Hint- The ammeter is designed for measuring the low current. For measuring the heavy current, the shunt is connected in parallel to the ammeter. Due to the low strength course, the important part of the measuring current passes into the shunt and few amounts of current passes through the ammeter.

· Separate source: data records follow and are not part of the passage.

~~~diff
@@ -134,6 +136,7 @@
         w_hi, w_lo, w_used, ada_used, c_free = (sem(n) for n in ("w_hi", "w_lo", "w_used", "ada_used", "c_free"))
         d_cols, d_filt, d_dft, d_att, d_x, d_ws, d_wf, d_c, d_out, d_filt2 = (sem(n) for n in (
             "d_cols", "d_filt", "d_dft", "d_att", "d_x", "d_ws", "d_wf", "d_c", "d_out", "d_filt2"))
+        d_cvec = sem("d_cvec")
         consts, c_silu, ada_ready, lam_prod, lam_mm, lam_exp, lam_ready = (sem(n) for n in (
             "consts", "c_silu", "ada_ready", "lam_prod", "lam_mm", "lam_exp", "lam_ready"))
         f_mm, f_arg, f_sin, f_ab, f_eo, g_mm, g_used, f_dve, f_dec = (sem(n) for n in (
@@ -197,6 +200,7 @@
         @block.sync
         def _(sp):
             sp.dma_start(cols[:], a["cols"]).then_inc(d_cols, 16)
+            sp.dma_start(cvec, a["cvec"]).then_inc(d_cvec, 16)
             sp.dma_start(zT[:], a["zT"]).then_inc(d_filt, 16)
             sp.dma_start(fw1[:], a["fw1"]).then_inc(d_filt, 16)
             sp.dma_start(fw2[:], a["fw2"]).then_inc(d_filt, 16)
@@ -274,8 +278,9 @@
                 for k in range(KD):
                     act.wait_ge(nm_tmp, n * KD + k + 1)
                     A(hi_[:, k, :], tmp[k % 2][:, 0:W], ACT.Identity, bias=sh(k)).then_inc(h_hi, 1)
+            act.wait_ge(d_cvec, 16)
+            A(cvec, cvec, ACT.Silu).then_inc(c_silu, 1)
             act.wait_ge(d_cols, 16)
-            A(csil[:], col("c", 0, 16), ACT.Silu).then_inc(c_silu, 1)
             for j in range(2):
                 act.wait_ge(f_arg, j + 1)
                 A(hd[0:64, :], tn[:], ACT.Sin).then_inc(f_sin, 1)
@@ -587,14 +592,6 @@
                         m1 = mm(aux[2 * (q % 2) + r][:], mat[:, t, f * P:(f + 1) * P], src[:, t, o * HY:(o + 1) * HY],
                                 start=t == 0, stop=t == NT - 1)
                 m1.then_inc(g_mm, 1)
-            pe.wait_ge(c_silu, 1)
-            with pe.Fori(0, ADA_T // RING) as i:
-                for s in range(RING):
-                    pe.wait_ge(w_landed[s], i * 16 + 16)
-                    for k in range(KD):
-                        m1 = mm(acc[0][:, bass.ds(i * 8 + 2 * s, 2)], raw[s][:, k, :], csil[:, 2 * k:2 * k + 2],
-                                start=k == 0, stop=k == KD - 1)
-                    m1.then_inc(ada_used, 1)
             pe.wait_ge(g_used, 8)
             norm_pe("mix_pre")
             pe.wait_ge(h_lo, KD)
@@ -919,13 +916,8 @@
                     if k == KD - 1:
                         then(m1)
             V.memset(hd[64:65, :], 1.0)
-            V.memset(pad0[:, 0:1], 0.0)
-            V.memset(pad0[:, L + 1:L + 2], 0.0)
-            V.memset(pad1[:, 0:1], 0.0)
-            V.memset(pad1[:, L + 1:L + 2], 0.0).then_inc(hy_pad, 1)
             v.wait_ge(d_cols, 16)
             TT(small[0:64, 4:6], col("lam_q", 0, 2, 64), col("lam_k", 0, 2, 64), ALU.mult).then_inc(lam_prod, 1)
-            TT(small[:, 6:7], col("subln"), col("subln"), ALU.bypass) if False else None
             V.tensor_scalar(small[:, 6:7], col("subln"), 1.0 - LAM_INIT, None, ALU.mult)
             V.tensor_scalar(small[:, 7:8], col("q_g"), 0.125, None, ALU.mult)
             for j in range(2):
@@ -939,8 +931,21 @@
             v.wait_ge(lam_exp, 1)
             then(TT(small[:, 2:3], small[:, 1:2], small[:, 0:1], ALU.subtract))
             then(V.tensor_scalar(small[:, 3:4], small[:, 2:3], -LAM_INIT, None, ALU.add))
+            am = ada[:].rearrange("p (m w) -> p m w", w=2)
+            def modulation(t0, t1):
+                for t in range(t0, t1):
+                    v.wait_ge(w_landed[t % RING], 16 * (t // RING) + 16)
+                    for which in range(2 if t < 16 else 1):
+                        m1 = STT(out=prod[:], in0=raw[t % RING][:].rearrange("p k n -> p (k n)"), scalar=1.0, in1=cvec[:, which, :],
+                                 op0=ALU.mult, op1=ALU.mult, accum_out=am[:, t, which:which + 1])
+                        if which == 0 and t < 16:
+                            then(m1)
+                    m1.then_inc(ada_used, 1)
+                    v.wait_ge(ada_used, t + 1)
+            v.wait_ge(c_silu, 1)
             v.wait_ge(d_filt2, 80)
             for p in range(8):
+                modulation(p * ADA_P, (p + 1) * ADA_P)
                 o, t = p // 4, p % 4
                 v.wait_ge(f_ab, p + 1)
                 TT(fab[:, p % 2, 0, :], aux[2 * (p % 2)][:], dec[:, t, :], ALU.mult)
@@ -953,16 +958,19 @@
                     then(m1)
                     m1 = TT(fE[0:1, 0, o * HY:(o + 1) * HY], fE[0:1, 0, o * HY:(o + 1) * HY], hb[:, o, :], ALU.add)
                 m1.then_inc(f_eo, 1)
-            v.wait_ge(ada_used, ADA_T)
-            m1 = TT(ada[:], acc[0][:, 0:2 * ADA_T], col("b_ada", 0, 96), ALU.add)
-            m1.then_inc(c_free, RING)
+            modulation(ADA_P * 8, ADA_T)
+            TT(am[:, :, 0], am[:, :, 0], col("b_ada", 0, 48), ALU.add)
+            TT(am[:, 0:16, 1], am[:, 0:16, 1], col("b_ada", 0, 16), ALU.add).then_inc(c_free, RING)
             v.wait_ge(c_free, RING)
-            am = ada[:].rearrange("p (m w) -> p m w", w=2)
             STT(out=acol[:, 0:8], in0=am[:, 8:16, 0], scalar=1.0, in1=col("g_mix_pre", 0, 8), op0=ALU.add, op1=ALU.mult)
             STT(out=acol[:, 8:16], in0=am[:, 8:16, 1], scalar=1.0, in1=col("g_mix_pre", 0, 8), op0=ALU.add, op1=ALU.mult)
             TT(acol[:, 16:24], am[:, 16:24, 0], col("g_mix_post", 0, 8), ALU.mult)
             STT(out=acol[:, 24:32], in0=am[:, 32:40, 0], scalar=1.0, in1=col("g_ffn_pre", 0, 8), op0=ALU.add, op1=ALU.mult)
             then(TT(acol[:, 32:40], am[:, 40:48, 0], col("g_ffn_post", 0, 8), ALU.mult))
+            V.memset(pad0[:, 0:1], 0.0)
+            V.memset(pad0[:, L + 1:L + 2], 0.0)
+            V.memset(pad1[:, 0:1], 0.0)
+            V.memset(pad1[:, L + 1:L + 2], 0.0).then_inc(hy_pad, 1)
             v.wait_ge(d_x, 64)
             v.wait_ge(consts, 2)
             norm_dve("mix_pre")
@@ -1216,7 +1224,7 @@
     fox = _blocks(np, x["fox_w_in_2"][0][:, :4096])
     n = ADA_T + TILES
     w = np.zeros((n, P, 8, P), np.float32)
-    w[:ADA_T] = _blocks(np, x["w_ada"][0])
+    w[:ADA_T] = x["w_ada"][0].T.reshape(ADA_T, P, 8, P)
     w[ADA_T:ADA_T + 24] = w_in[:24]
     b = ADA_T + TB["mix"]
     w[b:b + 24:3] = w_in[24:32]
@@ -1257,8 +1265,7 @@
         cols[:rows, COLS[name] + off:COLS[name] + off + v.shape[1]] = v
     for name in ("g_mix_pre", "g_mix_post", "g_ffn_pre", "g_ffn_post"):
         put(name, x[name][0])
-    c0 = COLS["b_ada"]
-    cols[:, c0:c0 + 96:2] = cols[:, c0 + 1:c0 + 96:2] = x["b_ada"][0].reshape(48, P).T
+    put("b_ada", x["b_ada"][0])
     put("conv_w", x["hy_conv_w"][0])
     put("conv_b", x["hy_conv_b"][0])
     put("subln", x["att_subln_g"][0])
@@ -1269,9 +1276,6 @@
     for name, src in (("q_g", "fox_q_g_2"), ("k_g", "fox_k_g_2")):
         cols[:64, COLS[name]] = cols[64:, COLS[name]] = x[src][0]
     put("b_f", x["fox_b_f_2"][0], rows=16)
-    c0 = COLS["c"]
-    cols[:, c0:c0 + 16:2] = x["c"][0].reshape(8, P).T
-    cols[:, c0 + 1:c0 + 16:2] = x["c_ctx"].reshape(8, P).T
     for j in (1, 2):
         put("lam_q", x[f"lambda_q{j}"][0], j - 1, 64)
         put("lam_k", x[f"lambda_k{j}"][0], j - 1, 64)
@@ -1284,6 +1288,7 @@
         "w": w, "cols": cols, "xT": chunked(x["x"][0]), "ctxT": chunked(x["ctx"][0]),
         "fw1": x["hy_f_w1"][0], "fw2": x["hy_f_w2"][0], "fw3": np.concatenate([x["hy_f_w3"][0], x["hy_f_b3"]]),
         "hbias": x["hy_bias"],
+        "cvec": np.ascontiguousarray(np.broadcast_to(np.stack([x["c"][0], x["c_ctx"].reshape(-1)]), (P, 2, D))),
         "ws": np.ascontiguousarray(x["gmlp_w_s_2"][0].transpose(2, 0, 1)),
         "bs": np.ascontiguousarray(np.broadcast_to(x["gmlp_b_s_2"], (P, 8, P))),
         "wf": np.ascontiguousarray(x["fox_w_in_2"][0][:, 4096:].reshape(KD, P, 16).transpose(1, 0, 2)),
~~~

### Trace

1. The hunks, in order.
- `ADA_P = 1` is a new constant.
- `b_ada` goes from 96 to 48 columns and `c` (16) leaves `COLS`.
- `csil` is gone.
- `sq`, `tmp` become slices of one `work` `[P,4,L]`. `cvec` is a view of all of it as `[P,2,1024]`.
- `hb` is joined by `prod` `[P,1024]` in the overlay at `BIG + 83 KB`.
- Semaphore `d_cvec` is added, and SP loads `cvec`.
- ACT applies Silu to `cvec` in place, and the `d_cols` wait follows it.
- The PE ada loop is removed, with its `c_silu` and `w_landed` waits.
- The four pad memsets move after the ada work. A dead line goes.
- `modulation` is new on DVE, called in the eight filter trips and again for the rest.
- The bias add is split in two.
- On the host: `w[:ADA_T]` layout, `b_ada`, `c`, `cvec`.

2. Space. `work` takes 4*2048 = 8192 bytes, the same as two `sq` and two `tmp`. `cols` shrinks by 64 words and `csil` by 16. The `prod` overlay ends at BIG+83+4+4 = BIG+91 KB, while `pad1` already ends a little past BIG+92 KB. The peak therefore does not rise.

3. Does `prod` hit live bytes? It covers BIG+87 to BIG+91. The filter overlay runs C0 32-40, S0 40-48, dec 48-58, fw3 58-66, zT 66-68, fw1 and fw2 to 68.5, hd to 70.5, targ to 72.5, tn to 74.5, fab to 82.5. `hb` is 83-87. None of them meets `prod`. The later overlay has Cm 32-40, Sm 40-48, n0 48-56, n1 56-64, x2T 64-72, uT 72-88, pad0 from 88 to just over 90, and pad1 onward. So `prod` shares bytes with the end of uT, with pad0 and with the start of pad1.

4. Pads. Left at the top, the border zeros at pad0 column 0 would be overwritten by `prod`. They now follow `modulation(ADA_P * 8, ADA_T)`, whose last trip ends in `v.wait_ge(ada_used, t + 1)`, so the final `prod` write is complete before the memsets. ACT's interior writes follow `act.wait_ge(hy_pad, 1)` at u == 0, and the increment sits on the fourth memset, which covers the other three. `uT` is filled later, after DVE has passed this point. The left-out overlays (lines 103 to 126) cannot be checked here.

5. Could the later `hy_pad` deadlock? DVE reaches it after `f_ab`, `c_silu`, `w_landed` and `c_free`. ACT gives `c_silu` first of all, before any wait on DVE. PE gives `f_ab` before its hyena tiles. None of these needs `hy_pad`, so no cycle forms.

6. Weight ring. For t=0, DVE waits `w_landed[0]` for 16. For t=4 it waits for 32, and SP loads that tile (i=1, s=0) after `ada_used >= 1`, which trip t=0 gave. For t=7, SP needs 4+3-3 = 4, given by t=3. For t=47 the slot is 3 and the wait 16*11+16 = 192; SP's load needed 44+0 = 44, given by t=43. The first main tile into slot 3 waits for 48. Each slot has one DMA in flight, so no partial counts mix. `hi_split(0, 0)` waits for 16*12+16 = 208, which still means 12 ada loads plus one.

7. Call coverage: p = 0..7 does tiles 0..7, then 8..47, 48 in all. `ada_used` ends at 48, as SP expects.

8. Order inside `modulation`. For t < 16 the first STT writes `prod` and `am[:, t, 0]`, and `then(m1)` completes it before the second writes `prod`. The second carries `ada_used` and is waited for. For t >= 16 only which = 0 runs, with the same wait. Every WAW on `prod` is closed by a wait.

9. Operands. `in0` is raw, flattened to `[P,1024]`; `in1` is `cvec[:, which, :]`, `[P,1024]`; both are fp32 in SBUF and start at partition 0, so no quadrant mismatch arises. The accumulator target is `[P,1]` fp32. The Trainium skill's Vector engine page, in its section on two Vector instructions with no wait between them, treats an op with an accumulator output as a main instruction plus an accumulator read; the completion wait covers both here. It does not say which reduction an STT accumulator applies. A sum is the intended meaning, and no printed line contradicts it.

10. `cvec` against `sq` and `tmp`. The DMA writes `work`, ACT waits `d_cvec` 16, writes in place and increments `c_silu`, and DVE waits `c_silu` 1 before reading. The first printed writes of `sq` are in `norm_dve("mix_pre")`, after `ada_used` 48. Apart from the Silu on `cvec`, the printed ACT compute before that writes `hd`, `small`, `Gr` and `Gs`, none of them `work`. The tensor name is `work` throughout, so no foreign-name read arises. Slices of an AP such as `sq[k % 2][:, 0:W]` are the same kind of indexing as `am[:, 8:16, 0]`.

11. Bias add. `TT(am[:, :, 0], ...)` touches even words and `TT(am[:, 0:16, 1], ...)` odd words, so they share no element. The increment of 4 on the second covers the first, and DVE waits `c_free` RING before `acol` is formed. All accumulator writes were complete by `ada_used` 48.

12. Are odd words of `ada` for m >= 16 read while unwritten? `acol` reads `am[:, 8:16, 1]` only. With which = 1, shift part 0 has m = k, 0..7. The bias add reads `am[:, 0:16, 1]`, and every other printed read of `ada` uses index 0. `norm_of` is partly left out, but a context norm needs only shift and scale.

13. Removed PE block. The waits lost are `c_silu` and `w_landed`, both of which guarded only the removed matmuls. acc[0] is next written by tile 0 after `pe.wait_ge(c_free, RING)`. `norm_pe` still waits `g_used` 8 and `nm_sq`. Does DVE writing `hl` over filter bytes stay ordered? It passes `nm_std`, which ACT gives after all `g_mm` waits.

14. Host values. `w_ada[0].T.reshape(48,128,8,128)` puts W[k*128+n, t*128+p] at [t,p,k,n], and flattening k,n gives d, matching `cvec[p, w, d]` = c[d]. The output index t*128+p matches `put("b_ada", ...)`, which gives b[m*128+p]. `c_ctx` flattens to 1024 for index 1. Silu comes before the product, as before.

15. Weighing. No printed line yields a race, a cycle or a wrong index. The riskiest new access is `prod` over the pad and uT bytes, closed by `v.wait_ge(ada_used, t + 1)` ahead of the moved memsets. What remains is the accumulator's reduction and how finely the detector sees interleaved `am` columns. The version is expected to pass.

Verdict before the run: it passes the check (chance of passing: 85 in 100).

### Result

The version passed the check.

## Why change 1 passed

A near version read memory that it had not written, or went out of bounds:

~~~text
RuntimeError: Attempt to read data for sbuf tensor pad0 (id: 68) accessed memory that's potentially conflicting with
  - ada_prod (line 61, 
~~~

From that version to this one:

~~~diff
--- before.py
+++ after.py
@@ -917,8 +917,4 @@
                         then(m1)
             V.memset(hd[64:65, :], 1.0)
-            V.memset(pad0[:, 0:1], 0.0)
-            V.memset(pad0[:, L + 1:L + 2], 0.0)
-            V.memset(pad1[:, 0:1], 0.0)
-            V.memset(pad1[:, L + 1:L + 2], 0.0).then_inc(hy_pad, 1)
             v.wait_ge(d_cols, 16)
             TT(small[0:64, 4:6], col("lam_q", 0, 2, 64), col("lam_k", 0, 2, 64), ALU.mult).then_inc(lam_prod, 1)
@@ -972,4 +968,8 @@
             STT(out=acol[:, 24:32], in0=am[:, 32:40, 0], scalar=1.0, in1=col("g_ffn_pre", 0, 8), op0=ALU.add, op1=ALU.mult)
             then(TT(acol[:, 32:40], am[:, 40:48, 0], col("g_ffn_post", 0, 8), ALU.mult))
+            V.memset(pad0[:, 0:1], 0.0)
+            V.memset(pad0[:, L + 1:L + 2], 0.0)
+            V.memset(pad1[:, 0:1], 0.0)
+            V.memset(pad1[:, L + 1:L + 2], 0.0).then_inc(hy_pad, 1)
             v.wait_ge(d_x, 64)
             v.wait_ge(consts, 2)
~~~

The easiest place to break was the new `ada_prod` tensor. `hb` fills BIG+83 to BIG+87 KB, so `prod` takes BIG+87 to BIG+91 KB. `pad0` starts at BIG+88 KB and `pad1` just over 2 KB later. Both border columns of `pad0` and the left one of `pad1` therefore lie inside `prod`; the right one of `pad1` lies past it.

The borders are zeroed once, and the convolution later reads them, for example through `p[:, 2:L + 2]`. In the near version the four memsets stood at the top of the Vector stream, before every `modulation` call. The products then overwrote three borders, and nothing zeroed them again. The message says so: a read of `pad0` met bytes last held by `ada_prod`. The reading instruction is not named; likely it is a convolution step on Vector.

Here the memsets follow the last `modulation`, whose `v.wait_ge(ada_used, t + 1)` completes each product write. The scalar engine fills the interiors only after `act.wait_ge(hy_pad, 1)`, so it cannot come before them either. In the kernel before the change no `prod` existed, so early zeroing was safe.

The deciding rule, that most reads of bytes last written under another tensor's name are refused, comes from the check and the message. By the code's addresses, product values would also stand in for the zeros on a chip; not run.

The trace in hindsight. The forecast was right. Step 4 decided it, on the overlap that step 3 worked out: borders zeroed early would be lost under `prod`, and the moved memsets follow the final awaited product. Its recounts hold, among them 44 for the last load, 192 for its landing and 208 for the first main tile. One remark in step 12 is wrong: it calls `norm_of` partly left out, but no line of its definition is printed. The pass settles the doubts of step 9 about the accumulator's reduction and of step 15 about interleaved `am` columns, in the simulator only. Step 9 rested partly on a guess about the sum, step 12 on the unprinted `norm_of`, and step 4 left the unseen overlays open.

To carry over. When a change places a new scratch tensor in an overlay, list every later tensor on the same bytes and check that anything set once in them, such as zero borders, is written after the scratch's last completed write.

Complete step-by-step answer:
The shunt attaches parallel to the meter, which allows the voltage to fall over the meter and the shunt remains the same. The shunt therefore does not affect the rotation of the pointer.
Given
Resistance of the ammeter ${R_A} = 0.8\Omega $
Current rating = 1A

i) Value of the shunt resistance to measure 5 A current
The value of shunt resistance is calculated by the formula given as
Shunt, $S = \dfrac{{{R_A}{i_g}}}{{i - {i_g}}}$
Substituting the value of ammeter resistance and the current values in the above equation
$S = \dfrac{{0.8 \times 1.0}}{{5 - 1.0}} = 0.2\Omega $
Therefore the value of the shunt resistance must be 0.2 ohm

ii) Now the combined resistance of the ammeter and the shunt wire is given as
$\dfrac{1}{{{R_{total}}}} = \dfrac{1}{{{R_A}}} + \dfrac{1}{S}$
Substituting the values of the ammeter resistance and the shunt resistance in the above equation
$ \dfrac{1}{{{R_{total}}}} = \dfrac{1}{{0.8}} + \dfrac{1}{{0.2}} \\
  {R_{total}} = \dfrac{{0.8}}{5} \\
  {R_{total}} = 0.16\Omega \\ $
Therefore the total resistance of the combined ammeter resistance and the shunt wire resistance is 0.16 ohm.

Note- The resistance of the shunt remains constant with time. The temperature coefficient of the instrument and the shunt remains low and same. The temperature coefficient shows the relation between the variations in the physical properties of the apparatus concerning the change in the temperature.